Kecaman dari Organisasi Pers
Sejumlah organisasi pers baik lokal maupun nasional mengecam keras tindakan tersebut. Mereka menilai kekerasan ini bukan hanya melukai wartawan secara pribadi, melainkan juga mencederai hak publik atas informasi.
“Jurnalis adalah pilar keempat demokrasi. Kekerasan semacam ini tidak boleh dibiarkan, apalagi jika melibatkan aparat. Polisi harus bertindak tegas,” tegas salah satu pengurus organisasi pers di Banten.
Desakan juga datang agar Kapolda Banten mengusut tuntas kasus ini, memeriksa seluruh pihak yang terlibat, dan menindak pelaku tanpa pandang bulu.
Gus Aulia Ikut Mengecam
Ketua Presidium DPP Persatuan Wartawan Duta Pena Indonesia (PWDPI), Gus Aulia, SE., MM., SH, turut mengecam keras tindakan intimidasi dan penganiayaan terhadap jurnalis di Banten tersebut.
“Ini bentuk pelecehan terhadap profesi wartawan sekaligus pengkhianatan terhadap demokrasi.
Oknum aparat yang seharusnya melindungi rakyat justru melakukan kekerasan kepada insan pers. Kami mendesak Kapolri untuk turun tangan langsung agar kasus ini tidak dipetieskan,” tegas Gus Aulia.
Ia menambahkan, jika aparat yang terlibat tidak diproses secara hukum, maka akan menjadi preseden buruk bagi kebebasan pers di Indonesia. “Negara harus hadir melindungi jurnalis, bukan malah membiarkan mereka diperlakukan seperti kriminal,” ujarnya.22/8/2025.
Payung Hukum yang Dilanggar
Undang-Undang Nomor 40 Tahun 1999 tentang Pers dengan tegas melindungi kebebasan pers.
• Pasal 4 ayat (2): Terhadap pers nasional tidak dikenakan penyensoran, pembredelan atau pelarangan penyiaran.
• Pasal 8: Wartawan dalam melaksanakan profesinya mendapat perlindungan hukum.
• Pasal 18 ayat (1): Setiap orang yang secara melawan hukum menghalangi tugas wartawan, dipidana penjara paling lama 2 tahun atau denda Rp 500 juta.
Dengan dasar hukum tersebut, tindakan intimidasi, penganiayaan, dan perusakan alat kerja wartawan merupakan pelanggaran serius dan harus diproses secara pidana.
Proses Hukum Berlanjut
Kasus ini telah dilaporkan ke pihak berwajib dan kini tengah dalam tahap penyelidikan. Keluarga korban bersama organisasi pers menuntut adanya transparansi serta keadilan. Mereka khawatir kasus akan dipetieskan karena melibatkan oknum aparat.
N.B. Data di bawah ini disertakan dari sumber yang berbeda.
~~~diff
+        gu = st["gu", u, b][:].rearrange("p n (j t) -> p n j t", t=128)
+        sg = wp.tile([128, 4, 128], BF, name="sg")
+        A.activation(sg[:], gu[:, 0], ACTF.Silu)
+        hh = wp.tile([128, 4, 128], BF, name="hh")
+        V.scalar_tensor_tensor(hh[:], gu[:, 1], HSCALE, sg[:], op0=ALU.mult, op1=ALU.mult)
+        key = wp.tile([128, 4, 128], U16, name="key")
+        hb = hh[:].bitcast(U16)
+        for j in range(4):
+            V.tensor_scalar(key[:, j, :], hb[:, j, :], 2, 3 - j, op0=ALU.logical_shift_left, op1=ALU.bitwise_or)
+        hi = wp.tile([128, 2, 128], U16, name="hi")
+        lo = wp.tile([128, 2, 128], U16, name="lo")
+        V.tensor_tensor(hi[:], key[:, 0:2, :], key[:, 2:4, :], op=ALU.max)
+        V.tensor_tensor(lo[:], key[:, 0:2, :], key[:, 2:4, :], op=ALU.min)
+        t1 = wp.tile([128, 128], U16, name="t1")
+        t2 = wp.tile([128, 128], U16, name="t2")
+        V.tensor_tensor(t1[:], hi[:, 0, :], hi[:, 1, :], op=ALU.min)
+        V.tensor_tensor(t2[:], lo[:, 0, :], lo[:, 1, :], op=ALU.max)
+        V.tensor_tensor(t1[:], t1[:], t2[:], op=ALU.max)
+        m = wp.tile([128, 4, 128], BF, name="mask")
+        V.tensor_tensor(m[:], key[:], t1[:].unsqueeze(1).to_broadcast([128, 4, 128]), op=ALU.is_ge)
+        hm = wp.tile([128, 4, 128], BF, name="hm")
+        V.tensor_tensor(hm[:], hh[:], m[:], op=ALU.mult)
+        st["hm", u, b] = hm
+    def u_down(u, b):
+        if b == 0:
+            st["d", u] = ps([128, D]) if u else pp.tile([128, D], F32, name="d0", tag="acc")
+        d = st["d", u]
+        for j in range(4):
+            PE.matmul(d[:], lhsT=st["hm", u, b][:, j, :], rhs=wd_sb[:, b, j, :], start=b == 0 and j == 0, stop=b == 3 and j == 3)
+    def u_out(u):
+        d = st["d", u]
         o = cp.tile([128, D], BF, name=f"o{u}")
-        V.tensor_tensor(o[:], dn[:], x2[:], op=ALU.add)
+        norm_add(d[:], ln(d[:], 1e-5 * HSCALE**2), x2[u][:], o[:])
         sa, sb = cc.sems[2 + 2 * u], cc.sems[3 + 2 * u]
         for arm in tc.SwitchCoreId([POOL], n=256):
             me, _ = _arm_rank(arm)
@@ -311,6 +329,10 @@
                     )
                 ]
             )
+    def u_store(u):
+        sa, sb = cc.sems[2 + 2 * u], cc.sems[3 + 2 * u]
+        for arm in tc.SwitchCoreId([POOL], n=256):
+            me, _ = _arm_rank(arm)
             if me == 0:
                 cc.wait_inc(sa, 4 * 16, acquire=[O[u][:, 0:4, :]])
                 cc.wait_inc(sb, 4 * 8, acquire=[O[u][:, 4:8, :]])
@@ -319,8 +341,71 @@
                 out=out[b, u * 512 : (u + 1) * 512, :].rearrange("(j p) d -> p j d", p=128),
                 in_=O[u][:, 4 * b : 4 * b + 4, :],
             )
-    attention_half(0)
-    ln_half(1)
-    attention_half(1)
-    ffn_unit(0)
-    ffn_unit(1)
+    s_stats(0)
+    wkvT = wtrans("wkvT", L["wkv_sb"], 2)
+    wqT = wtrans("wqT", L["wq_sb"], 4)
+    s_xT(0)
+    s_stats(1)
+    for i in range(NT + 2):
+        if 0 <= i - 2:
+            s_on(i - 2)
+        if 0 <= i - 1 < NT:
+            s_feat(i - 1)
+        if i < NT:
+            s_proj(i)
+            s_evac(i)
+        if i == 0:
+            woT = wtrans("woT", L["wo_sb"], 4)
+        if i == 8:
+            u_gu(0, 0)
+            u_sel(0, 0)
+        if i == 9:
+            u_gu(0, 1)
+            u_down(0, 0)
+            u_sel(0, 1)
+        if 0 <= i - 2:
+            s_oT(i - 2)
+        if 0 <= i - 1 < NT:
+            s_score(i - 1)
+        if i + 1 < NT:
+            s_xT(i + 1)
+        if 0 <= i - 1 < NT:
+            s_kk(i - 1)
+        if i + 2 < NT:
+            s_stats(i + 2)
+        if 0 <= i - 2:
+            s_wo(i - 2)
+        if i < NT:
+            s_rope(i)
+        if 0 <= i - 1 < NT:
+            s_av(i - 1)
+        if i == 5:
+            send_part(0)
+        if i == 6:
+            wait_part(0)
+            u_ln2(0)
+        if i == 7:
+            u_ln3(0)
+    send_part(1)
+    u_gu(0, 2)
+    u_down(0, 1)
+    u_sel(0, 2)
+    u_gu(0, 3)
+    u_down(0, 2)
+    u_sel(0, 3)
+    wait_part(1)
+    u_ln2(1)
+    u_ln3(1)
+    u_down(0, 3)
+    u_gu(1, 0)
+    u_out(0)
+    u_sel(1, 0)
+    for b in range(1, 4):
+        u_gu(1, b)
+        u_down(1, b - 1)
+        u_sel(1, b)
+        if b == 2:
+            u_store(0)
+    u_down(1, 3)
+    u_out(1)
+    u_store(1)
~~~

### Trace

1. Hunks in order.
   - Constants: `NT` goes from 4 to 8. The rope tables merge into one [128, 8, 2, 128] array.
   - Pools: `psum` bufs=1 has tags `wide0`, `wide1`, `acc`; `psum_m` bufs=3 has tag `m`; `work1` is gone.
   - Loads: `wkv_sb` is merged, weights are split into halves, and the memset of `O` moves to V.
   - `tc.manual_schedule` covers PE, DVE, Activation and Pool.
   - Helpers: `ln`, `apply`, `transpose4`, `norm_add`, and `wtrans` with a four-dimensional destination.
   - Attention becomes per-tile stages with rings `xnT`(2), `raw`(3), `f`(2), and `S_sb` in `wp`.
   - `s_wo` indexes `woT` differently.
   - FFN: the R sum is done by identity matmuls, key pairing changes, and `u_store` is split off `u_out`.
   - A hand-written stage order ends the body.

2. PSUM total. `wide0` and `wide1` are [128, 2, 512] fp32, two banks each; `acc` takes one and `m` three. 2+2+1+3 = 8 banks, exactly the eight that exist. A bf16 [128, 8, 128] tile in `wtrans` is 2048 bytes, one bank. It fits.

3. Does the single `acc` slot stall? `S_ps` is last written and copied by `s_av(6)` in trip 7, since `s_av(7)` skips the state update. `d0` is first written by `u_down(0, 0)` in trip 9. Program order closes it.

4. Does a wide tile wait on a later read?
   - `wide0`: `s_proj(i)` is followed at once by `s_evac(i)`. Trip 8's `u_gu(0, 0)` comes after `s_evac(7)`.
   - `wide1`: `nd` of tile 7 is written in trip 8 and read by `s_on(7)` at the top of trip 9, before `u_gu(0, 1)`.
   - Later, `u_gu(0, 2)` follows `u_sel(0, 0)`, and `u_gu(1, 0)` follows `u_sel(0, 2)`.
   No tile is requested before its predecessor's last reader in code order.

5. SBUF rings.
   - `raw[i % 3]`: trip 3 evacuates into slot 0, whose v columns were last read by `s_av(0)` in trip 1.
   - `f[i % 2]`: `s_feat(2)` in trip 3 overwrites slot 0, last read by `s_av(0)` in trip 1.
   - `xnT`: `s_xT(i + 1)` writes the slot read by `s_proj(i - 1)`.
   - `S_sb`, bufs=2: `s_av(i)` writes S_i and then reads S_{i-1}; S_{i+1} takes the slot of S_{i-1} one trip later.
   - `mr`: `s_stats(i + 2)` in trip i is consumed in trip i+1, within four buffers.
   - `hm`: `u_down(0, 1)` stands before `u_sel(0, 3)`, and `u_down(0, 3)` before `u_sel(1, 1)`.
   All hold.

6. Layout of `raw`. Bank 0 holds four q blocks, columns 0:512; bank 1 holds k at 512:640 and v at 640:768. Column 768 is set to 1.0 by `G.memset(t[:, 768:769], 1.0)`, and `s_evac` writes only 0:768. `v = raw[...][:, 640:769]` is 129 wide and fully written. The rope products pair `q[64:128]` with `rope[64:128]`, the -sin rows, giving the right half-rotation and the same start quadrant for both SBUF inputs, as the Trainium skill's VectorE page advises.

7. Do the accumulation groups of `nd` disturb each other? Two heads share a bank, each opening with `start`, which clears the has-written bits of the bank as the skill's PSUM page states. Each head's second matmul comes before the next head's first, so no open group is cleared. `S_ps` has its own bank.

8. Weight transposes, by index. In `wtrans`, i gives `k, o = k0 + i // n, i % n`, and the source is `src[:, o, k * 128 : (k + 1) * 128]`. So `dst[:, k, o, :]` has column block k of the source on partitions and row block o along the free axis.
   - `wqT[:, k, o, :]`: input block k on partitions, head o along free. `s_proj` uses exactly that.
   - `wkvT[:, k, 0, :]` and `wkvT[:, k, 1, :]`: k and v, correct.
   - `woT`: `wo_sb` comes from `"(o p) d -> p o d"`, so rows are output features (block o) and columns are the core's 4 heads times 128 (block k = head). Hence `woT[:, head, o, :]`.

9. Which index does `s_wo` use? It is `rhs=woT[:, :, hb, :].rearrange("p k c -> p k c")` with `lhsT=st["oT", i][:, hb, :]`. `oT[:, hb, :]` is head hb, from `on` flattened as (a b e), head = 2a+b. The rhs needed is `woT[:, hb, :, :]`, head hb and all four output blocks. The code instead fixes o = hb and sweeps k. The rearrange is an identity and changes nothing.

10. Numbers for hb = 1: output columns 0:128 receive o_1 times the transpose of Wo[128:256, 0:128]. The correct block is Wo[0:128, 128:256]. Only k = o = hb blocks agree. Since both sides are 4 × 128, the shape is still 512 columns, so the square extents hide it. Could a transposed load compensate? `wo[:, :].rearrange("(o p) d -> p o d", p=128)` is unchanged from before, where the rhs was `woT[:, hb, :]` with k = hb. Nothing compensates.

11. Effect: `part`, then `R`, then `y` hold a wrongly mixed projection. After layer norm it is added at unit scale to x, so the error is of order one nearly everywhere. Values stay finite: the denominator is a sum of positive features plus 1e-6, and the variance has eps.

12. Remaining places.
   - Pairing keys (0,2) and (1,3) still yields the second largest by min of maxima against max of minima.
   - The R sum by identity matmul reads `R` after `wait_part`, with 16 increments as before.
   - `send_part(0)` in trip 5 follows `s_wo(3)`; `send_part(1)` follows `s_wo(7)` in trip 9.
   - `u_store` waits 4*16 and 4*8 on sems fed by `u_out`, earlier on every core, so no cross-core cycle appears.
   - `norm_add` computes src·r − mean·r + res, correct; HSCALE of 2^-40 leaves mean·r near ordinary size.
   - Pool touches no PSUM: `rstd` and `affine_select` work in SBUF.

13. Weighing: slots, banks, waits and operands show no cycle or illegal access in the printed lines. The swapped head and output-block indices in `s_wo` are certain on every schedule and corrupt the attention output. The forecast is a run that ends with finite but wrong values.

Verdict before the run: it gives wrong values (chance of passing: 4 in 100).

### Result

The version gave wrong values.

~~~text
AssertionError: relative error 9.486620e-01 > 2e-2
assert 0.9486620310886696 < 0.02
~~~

Ancaman Nyata terhadap Demokrasi
Peristiwa di Banten menjadi alarm keras bahwa kebebasan pers masih rawan tergerus oleh arogansi oknum aparat maupun kepentingan korporasi.
Wartawan yang bekerja sesuai kode etik dan dilindungi undang-undang tidak seharusnya menghadapi kekerasan.
Kekerasan terhadap jurnalis bukan hanya masalah profesi, tetapi juga ancaman terhadap demokrasi. Publik berhak mendapatkan informasi yang jujur, berimbang, dan bebas dari tekanan. Ica - Redaksi.